September 2, 2011
Remember the early days of SEO? The dark days? Crawling from the primordial ooze, advising clients to make good use of their meta keywords tags; helping them get better positions in Ask Jeeves and AltaVista and WiseNut; telling them that, sadly, all the great content they had in PDFs was invisible to the engines and, as such, useless.
We’ve known for some time now that copy contained in PDFs can be of great benefit to the overall relevance and visibility of a website. We’ve seen PDF copy, actual copy, cached in the engines. We’ve seen PDFs position, for Pete’s sake. And now, Google Webmaster Trends Analyst Gary Illyes has posted an extremely informative entry in the Webmaster Blog detailing how the engine deals with PDFs, how best to make them visible, and, alternately, how to keep them from being indexed.
We absolutely advise you read the post, but here are a few takeaways:
• If you can copy the text from a PDF and paste it into another document, chances are Google can index it.

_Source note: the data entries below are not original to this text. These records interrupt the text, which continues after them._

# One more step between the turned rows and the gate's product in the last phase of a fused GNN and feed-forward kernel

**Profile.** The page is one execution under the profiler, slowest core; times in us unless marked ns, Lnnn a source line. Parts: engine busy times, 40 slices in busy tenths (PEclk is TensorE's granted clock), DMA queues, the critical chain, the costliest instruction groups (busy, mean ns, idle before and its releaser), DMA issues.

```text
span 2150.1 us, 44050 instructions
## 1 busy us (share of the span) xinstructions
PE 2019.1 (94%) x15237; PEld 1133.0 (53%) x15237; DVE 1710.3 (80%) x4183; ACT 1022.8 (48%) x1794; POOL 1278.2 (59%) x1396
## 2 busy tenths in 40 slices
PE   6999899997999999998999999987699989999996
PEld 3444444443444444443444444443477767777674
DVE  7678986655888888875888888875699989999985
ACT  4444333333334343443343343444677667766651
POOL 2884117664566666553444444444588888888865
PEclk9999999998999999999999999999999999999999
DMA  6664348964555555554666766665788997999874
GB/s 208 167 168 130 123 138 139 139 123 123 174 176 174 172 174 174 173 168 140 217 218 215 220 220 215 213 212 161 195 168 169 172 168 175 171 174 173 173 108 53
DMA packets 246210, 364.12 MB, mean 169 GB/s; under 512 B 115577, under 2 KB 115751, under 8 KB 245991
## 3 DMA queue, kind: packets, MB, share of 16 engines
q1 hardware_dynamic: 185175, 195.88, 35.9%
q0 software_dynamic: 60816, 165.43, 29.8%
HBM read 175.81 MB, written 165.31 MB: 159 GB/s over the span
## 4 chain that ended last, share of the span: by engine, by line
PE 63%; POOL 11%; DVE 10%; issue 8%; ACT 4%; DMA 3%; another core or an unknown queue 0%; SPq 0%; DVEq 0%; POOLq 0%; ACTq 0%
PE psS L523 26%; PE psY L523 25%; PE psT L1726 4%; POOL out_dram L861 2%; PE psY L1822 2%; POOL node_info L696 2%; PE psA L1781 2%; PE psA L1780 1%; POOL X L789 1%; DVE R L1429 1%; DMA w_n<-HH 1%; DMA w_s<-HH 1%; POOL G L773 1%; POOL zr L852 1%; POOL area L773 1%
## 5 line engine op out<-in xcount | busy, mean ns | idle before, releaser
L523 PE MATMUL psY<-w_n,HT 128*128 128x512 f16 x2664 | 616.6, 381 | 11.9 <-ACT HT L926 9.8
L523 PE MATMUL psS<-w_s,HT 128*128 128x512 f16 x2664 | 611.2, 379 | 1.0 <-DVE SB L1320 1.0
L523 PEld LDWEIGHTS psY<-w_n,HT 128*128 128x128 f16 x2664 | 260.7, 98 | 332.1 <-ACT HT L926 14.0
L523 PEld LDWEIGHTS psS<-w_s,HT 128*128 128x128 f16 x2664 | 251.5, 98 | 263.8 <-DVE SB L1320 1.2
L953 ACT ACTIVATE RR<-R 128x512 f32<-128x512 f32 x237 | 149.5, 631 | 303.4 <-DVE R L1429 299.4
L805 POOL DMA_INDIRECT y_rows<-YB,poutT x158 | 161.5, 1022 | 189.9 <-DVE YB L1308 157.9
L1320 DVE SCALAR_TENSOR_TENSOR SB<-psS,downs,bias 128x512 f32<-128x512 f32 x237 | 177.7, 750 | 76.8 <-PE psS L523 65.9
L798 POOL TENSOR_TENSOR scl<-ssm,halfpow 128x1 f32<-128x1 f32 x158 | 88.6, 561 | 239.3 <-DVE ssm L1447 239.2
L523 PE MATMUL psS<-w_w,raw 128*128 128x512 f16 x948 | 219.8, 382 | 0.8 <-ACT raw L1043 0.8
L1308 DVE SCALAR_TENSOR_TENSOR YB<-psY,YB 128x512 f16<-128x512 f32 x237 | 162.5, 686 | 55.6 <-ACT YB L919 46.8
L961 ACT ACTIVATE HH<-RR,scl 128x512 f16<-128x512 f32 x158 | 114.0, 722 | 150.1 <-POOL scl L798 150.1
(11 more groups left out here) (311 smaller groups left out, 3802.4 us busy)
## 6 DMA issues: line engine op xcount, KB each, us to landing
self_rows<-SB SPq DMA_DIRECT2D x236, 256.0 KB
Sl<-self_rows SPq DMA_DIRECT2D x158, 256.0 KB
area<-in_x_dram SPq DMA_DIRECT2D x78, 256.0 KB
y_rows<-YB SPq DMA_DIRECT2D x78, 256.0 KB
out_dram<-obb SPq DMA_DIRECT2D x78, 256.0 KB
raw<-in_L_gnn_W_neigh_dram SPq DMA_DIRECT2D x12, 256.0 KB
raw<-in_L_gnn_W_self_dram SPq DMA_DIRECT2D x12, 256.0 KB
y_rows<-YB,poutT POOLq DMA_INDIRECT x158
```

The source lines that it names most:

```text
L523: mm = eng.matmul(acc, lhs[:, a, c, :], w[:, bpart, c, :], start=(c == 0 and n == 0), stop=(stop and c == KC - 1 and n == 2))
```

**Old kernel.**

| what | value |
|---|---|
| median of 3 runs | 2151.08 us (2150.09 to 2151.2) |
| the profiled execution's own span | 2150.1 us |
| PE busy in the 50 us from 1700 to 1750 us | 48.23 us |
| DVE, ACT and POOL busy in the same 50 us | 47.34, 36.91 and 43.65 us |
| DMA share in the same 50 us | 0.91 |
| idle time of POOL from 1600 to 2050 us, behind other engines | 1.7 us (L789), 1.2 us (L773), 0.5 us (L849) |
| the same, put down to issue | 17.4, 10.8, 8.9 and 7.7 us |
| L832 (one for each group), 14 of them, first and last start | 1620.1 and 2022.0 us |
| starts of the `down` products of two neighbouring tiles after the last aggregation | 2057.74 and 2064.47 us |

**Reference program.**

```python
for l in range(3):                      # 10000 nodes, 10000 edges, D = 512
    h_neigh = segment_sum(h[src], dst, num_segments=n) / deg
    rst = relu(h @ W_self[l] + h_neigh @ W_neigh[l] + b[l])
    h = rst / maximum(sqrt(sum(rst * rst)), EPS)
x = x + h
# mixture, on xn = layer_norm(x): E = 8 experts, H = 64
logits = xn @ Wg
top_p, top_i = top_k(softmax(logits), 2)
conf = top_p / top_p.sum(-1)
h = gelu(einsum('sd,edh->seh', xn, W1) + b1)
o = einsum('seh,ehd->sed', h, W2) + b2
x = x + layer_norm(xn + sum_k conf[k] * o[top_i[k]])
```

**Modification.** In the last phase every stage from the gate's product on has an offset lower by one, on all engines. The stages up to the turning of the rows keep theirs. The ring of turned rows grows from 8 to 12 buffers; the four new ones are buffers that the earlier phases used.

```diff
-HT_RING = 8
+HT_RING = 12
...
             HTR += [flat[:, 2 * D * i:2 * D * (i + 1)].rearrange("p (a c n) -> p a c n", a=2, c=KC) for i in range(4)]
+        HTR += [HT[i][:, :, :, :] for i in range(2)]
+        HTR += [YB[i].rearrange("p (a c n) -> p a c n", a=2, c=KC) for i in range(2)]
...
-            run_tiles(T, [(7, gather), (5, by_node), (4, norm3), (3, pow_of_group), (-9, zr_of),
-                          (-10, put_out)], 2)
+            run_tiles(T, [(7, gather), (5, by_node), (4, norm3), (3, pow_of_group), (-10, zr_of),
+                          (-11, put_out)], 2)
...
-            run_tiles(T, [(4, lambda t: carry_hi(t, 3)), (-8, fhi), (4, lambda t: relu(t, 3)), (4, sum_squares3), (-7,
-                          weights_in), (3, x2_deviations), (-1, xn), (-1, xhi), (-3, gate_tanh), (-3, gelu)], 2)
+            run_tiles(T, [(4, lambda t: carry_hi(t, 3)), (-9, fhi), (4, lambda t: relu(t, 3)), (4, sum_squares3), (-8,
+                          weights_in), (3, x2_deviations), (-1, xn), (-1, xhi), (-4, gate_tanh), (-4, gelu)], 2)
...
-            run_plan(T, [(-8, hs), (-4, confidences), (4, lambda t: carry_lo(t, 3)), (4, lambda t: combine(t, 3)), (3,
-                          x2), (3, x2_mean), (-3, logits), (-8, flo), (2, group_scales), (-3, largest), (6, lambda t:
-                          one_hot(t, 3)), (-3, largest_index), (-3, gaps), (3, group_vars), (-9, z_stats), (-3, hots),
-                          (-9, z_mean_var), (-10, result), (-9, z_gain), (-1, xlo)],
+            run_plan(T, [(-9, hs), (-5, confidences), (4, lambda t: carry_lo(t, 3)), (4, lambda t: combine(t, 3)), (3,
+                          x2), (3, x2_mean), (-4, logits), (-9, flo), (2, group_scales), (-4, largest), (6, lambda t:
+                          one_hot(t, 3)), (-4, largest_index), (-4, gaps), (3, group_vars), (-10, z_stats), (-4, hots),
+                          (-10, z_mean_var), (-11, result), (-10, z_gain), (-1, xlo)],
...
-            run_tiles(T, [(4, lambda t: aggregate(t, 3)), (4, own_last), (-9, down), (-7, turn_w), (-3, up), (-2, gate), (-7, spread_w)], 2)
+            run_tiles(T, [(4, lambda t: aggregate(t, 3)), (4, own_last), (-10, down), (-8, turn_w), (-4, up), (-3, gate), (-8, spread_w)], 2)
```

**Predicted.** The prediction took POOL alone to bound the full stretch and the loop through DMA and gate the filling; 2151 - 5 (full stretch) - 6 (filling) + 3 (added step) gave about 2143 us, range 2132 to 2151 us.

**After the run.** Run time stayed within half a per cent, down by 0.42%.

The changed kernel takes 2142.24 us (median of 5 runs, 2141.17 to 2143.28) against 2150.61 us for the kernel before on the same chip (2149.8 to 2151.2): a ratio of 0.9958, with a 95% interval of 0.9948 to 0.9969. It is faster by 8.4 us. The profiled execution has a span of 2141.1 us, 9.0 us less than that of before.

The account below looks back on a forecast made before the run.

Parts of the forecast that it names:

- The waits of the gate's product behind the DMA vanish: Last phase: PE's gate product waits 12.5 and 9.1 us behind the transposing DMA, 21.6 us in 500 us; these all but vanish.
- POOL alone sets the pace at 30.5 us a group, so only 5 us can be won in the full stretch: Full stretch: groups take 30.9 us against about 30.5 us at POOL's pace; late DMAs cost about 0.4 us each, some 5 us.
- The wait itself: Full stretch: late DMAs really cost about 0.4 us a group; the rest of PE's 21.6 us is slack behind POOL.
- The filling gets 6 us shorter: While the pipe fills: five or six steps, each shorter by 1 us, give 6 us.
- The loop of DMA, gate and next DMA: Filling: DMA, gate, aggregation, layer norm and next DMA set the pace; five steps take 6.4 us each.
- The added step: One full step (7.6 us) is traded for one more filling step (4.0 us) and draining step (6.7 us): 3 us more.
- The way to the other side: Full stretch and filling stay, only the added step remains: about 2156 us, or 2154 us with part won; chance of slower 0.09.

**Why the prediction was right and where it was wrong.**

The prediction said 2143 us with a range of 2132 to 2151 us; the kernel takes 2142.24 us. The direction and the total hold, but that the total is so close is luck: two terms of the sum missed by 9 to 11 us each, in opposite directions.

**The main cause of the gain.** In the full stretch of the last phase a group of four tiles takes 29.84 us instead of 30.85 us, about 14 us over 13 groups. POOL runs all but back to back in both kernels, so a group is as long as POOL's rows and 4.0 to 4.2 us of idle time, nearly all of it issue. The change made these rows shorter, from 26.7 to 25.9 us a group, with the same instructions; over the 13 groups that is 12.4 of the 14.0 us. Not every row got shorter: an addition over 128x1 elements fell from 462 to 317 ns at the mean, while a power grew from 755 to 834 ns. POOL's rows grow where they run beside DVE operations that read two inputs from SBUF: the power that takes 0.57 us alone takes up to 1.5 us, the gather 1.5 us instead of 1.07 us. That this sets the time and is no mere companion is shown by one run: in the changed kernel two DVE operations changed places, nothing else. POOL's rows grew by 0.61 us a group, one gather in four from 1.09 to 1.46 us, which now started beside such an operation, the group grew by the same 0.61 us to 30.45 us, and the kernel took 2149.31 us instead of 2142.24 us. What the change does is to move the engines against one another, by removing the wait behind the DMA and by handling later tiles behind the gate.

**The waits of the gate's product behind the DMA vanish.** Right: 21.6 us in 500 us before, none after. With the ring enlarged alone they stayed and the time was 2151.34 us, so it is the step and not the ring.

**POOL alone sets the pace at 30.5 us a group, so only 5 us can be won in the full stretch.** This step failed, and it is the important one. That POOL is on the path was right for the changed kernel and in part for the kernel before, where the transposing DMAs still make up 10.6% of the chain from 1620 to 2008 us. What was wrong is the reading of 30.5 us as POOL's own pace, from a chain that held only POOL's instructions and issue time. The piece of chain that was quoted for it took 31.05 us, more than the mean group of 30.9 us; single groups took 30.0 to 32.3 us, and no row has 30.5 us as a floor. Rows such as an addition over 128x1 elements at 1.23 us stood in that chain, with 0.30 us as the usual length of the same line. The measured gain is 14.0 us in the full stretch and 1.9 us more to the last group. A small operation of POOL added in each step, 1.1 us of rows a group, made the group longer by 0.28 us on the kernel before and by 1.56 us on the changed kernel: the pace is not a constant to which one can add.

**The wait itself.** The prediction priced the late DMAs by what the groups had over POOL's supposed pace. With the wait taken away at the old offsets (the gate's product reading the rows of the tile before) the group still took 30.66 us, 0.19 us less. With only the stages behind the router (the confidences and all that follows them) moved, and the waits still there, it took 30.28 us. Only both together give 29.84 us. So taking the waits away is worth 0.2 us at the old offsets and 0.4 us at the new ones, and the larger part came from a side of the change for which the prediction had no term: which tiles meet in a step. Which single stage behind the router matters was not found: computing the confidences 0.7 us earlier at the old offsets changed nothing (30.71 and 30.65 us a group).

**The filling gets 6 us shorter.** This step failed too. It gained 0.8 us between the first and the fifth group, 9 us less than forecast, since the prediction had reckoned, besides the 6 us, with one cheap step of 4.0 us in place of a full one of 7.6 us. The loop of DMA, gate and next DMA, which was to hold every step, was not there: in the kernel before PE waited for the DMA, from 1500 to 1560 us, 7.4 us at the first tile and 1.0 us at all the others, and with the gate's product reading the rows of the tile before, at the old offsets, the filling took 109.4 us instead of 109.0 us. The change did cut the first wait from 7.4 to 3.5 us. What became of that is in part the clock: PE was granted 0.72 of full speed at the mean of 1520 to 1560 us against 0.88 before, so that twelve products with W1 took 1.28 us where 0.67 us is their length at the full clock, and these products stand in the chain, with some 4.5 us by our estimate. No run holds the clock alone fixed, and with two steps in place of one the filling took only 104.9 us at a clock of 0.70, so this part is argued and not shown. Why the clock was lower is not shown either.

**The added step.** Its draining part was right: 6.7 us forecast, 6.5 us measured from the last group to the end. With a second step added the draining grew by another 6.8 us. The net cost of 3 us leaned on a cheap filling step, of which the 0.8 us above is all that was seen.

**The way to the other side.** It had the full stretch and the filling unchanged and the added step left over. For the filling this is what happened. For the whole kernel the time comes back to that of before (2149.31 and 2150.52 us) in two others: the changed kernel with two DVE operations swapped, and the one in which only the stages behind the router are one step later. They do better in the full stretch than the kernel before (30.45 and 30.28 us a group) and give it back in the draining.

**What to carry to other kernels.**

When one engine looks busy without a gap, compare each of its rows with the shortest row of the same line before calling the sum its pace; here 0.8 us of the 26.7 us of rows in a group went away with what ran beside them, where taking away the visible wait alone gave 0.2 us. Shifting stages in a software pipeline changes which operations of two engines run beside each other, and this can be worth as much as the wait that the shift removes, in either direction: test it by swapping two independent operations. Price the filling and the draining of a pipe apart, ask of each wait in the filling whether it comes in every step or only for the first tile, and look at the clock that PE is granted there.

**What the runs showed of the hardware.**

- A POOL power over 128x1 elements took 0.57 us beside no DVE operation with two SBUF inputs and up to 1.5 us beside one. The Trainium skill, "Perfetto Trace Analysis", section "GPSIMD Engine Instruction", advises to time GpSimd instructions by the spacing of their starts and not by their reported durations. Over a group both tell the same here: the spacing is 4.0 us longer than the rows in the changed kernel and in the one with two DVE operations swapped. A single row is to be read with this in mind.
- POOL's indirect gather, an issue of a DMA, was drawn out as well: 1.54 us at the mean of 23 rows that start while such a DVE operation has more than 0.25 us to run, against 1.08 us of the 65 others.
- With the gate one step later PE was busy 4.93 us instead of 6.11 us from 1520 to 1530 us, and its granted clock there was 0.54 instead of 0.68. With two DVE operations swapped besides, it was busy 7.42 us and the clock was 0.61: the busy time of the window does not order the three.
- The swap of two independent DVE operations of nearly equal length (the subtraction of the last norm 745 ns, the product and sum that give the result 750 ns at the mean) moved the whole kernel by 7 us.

• Links in PDFs pass PageRank, but make sure you want them to, because they can’t be “nofollow”-ed.
• Avoid displaying the same copy in PDF and HTML formats. (This flies in the face of dark ages advice; before PDFs could be properly indexed, telling clients to also host the copy in HTML was fairly standard practice.) If, for whatever reason, you have to, make use of canonicalization to indicate the juicy page.
• The title shown in search results for PDFs is determined by two factors: the meta title and anchor text pointing to the PDF, so avoid using “read PDF” or something similarly useless when linking to your collateral.
Again, read the post. PDFs still aren’t as good as solid HTML pages, but we’ve come a long way, um, baby. And remember, as Google gets better at recognizing what’s important, what searchers are truly searching for, and how to get it to them, we need to take every opportunity to help our clients and ourselves show Google what we have to offer.